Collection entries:
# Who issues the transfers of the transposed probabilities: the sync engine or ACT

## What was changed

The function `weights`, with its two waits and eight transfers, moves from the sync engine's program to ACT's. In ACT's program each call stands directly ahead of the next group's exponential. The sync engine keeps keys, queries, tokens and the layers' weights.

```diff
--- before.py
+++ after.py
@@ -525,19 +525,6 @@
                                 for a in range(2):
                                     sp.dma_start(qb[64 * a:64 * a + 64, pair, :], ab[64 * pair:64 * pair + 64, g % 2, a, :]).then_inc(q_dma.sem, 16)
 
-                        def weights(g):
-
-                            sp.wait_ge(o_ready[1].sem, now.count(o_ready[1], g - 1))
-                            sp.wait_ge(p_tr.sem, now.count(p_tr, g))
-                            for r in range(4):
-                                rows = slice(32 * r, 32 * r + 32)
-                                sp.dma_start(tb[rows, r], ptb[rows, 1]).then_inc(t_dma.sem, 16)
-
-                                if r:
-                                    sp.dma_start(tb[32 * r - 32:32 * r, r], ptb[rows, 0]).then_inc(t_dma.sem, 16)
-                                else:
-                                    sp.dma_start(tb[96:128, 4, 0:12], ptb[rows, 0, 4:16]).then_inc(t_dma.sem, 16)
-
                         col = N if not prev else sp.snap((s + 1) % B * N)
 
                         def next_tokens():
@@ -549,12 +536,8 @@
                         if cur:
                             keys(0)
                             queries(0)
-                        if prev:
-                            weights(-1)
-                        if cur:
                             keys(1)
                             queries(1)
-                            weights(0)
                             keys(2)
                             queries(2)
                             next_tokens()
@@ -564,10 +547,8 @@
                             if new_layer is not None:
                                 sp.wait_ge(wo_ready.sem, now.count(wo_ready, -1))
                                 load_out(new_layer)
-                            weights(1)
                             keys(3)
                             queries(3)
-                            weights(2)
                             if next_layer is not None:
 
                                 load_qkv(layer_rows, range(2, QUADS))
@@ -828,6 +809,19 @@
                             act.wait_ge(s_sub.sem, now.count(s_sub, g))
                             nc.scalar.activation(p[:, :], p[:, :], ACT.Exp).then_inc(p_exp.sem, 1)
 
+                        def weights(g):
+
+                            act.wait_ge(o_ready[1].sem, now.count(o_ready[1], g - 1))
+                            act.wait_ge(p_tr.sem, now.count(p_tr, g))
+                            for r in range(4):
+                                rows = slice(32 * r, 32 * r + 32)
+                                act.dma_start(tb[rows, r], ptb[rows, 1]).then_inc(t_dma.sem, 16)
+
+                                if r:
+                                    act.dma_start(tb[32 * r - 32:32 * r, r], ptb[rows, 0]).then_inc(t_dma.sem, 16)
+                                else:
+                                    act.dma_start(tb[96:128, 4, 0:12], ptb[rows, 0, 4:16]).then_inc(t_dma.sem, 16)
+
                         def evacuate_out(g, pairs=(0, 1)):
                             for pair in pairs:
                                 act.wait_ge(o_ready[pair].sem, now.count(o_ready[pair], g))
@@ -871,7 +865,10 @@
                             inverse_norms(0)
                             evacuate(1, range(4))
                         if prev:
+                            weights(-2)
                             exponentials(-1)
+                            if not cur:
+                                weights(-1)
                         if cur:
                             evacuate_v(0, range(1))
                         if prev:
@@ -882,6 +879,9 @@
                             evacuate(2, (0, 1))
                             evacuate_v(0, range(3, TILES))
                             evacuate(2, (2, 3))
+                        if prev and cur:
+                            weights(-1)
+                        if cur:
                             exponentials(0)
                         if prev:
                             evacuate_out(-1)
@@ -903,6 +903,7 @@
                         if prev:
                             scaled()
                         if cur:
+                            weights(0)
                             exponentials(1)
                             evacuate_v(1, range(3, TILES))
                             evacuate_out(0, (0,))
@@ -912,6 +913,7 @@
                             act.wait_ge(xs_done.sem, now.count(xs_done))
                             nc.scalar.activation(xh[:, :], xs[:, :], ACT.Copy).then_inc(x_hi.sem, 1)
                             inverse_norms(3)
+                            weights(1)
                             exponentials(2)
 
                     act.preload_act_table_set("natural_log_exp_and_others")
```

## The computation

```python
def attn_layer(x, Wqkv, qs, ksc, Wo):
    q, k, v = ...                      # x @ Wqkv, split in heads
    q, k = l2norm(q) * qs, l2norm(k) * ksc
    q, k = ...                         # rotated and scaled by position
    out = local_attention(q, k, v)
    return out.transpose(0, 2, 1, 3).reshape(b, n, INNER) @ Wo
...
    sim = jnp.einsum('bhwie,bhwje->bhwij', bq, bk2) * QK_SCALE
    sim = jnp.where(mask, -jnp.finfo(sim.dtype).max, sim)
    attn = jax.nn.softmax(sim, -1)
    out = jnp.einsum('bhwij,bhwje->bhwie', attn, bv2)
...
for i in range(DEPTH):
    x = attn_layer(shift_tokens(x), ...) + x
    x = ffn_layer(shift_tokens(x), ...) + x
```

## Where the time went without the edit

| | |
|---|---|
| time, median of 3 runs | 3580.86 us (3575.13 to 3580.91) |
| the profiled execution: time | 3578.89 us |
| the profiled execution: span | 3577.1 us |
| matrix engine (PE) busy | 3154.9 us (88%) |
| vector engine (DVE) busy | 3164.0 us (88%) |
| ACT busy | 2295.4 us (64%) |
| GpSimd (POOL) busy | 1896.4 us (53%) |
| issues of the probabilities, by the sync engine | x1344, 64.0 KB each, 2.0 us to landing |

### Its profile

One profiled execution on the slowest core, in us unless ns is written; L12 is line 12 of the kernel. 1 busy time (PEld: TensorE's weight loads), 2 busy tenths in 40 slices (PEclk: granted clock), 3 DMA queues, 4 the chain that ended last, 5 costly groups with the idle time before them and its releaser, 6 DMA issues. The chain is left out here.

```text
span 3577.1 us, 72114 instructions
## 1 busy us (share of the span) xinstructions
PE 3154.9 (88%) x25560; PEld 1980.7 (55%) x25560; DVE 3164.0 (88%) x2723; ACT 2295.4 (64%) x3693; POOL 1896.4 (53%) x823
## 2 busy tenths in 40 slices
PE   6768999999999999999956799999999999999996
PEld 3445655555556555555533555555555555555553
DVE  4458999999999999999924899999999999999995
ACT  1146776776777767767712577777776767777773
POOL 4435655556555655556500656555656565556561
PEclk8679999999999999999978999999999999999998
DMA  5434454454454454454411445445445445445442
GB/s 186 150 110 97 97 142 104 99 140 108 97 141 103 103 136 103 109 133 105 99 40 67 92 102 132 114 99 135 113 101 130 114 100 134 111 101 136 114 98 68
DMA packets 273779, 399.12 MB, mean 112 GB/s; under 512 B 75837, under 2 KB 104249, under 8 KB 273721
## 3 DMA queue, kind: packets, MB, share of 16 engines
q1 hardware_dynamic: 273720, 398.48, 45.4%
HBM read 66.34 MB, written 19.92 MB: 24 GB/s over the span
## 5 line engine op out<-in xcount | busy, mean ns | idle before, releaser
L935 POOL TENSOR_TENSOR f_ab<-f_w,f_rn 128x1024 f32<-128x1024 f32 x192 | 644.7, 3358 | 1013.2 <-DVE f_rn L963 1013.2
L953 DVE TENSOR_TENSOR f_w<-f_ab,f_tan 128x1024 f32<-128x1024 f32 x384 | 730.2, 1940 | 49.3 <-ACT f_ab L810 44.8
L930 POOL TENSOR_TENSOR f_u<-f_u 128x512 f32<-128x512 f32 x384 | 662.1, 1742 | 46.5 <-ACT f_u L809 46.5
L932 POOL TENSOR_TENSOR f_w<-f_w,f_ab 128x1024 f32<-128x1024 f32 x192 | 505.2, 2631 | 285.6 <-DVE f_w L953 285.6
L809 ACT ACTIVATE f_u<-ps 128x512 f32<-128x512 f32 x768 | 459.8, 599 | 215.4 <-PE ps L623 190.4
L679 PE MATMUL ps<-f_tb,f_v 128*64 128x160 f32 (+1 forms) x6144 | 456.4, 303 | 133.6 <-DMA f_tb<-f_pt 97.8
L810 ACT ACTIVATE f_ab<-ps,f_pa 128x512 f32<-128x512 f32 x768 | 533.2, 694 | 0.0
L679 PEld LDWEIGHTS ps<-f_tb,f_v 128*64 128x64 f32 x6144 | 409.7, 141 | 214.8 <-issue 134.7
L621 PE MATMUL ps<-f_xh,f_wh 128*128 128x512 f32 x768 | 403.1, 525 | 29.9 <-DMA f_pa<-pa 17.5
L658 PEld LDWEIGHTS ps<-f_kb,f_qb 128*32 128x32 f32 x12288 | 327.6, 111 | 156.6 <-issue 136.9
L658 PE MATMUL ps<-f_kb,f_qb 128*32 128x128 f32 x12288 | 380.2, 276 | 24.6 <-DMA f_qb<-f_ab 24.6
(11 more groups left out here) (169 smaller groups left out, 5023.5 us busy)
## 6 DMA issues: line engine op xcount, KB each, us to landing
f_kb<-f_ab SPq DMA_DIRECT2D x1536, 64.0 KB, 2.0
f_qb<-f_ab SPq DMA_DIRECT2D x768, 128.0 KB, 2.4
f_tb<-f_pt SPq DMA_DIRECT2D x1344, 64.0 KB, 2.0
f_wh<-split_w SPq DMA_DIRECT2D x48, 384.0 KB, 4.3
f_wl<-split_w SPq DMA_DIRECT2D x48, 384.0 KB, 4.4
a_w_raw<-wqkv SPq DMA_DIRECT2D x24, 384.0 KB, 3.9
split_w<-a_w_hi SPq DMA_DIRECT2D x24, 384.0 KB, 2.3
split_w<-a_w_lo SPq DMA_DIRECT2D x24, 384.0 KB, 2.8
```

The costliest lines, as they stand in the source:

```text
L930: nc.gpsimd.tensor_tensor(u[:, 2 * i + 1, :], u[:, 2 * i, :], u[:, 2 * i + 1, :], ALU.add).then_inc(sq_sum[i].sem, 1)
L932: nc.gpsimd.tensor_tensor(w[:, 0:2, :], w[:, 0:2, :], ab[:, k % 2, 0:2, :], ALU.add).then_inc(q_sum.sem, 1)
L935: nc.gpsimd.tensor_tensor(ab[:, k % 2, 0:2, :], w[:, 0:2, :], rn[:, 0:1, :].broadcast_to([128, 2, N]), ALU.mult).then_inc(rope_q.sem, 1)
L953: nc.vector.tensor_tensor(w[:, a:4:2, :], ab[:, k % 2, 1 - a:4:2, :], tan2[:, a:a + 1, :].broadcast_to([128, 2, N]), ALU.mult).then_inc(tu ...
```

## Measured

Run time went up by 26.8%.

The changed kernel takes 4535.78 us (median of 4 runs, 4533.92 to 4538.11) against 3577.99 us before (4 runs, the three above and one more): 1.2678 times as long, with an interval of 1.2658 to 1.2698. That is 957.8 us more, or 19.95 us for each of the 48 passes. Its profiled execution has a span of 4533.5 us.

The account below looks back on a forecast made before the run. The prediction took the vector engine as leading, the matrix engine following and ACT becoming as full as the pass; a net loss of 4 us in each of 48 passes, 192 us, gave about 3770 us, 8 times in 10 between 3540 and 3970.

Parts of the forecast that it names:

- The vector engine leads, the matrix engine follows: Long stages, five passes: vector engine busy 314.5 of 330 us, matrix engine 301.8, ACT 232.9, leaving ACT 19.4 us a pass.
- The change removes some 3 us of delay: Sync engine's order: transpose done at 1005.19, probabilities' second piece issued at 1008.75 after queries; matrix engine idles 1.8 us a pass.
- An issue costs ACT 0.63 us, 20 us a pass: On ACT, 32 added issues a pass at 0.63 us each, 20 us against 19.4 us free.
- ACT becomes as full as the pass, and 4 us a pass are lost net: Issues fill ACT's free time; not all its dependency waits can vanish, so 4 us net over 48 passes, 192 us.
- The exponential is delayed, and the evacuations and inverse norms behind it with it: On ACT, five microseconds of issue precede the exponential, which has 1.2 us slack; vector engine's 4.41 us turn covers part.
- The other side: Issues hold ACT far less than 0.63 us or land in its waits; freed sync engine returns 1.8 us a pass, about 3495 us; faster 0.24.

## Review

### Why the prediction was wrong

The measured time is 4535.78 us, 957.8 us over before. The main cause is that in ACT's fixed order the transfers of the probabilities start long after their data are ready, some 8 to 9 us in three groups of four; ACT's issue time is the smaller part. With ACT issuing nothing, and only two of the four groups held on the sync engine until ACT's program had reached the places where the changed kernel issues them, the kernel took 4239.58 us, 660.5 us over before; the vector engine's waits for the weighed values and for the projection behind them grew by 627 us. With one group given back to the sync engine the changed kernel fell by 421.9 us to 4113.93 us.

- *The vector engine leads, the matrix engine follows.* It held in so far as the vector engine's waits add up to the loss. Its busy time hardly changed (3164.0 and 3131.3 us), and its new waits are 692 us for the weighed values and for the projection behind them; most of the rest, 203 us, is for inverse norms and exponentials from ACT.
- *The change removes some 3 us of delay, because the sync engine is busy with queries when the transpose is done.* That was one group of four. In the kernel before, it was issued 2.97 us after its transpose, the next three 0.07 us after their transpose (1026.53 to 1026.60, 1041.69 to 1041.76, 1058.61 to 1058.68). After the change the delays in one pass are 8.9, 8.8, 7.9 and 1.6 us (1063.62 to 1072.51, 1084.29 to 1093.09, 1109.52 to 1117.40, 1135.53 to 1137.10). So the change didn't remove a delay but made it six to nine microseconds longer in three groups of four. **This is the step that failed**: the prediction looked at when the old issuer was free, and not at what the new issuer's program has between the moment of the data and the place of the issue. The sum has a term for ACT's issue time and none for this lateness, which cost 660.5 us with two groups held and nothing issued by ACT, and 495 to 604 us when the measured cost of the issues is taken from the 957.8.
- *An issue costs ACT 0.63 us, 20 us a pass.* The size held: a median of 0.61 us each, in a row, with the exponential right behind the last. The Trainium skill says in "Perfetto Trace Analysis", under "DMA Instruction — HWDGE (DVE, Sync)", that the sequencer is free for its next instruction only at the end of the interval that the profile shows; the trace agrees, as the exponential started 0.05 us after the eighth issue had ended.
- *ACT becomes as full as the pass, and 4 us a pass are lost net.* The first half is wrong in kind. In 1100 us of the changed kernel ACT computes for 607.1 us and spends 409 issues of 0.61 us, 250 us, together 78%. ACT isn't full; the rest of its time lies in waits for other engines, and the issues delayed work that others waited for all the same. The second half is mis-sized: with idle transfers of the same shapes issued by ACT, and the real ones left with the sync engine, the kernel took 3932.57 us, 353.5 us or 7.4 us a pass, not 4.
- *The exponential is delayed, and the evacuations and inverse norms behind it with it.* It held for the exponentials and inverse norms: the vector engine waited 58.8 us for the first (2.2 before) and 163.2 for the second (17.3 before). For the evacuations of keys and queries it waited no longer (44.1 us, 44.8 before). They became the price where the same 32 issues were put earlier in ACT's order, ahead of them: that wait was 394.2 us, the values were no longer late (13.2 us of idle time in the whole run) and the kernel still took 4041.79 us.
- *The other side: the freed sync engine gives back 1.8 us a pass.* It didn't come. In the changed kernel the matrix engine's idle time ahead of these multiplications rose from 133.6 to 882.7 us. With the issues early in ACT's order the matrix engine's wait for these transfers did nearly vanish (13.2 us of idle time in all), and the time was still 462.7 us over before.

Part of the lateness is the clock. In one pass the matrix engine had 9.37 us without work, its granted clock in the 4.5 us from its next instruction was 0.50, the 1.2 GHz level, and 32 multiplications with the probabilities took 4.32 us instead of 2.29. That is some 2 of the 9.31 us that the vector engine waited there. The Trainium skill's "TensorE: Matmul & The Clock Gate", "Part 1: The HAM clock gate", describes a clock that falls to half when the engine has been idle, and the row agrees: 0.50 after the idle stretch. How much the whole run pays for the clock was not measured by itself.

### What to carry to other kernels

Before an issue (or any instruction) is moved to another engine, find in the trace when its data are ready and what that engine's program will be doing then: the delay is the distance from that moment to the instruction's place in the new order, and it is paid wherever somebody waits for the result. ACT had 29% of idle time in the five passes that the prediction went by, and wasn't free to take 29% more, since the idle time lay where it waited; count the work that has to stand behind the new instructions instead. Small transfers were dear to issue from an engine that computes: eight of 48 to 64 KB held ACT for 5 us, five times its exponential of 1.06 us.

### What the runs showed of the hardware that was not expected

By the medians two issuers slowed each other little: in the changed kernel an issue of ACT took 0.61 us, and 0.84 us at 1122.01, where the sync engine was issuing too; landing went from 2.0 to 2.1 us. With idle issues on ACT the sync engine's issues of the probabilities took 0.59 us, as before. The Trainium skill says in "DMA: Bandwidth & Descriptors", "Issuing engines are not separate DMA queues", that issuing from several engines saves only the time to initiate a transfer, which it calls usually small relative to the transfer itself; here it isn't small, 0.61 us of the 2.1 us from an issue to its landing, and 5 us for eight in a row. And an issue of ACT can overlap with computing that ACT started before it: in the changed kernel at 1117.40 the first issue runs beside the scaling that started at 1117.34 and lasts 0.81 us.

**ABOUT THIS TASK**
Out of the entries above, write out only the lines between the line holding "The account below" and the line holding "Parts of the", inclusive, each exactly as given.

**SOLUTION FOR THIS PROBLEM**
The account below looks back on a forecast made before the run. The prediction took the vector engine as leading, the matrix engine following and ACT becoming as full as the pass; a net loss of 4 us in each of 48 passes, 192 us, gave about 3770 us, 8 times in 10 between 3540 and 3970.

Parts of the forecast that it names:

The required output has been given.